The rate of soil loss in coffee plantations is comparable to that in natural forests or grasslands on steep slopes (0.01 to 5 Mg ha^-1 year^-1), but differs from that in farmland (0.1 to 400 Mg ha^-1 year^-1) (^{Pimentel and Kounang, 1998}). The general trend is 0.38 to 0.79 Mg ha^-1 year^-1 in shade coffee plantations and 0.31 to 1.57 Mg ha^-1 year^-1 in sun coffee plantations (^{Ataroff and Monasterio, 1997}; ^{Arellano, 2000}; ^{Afandi et al., 2002}). Although soil loss in coffee plantations does not generally surpass 5 Mg ha^-1 year^-1, the diversity of the vegetation vertical structure and the variants in management of the herbaceous plant cover can modulate this rate (^{Quiroz-Marín and Hincapié-Gómez, 2007}; ^{Pérez-Nieto et al., 2012}). Under different levels of soil cover, loss rates oscillate between 0.0 and 2.7 Mg ha^-1 year^-1 in sun coffee (^{Afandi et al., 2003}; ^{Quiroz-Marín and Hincapié-Gómez, 2007}) and between 0.42 and 2.02 Mg ha^-1 year^-1 in shade plantations (^{Arellano, 2000}; ^{Pérez-Nieto et al., 2005}). However, in the former, the absence of herbaceous plant cover can cause erosion of up to 22 Mg ha^-1 year^-1 (^{Afandi et al., 2002}).

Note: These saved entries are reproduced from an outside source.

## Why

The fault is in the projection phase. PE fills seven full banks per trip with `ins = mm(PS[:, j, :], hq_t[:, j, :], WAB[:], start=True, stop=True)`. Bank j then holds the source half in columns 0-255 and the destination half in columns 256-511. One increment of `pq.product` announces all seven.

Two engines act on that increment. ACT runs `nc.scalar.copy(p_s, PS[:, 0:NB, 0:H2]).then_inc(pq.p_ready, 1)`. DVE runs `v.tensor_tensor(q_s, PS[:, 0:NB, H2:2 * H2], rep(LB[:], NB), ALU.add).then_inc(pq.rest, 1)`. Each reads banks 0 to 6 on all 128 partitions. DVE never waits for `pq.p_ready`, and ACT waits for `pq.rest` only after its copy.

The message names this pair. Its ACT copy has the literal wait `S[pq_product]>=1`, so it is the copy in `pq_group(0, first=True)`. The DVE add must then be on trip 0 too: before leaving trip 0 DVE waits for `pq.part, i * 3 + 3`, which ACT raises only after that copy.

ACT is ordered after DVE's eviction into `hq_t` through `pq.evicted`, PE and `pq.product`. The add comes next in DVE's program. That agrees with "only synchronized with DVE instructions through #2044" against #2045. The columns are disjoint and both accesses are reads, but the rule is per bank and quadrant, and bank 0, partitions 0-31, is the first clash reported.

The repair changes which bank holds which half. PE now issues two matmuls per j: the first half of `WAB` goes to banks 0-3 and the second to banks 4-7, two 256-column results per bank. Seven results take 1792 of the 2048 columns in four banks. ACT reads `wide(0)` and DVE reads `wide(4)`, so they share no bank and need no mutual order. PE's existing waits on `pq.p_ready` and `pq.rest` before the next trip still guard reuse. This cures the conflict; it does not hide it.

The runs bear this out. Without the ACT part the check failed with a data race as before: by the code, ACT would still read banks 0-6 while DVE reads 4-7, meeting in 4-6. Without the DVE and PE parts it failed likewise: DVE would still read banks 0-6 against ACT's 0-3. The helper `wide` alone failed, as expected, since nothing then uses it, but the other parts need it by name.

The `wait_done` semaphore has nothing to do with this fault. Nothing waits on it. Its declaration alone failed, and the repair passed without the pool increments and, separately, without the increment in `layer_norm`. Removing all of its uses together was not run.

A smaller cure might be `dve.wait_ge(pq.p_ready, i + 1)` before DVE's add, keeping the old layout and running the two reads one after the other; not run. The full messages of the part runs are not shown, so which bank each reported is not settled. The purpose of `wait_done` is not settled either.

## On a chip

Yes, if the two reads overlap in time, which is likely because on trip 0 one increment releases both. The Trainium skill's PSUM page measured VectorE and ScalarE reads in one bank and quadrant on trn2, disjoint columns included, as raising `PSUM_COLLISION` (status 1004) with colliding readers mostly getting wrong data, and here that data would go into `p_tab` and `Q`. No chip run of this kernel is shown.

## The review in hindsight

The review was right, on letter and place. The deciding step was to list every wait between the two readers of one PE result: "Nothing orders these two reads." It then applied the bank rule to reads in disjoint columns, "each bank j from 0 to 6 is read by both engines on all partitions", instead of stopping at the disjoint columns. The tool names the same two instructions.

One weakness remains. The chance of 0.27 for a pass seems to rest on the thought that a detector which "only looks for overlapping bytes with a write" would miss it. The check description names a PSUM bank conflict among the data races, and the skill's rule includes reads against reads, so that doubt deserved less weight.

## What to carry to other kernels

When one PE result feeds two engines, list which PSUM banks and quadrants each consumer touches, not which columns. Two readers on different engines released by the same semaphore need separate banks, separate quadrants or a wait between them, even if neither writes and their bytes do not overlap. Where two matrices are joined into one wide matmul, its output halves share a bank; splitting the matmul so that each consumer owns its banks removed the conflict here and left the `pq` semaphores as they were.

These values, obtained from measurements in runoff plots equipped with collectors, vary in terms of measurement periods, plot size, number of replications, and types of management, making comparison of the results of the effect of plant cover in erosion control difficult. According to ^{Boix-Fayos et al. (2006}) other sources of variation affecting these results include the long term depletion of the material available for erosion in closed plots, erosive processes acting at different spatial and temporal scales, the heterogeneity, continuity and connectivity of detonating factors, and different measurement methods in the field. Of the two existing groups of methods (de ^{Ploey and Gabriels, 1980}; ^{Hudson et al., 1993}), volumetric methods use stakes and profilers to measure erosion indirectly, as the consequence of microtopographic wearing and sedimentation. Their main advantages are that they provide measurements with minimal error, cause little disturbance of the terrain, are easy to use in an experimental design with replications, and are cheap. In contrast, dynamic methods measuring the processes of runoff directly in runoff plots or micro-watersheds equipped with a system of collection tanks and dividers, cause more disturbance and require costly installations (^{Marín and Desir, 2003}).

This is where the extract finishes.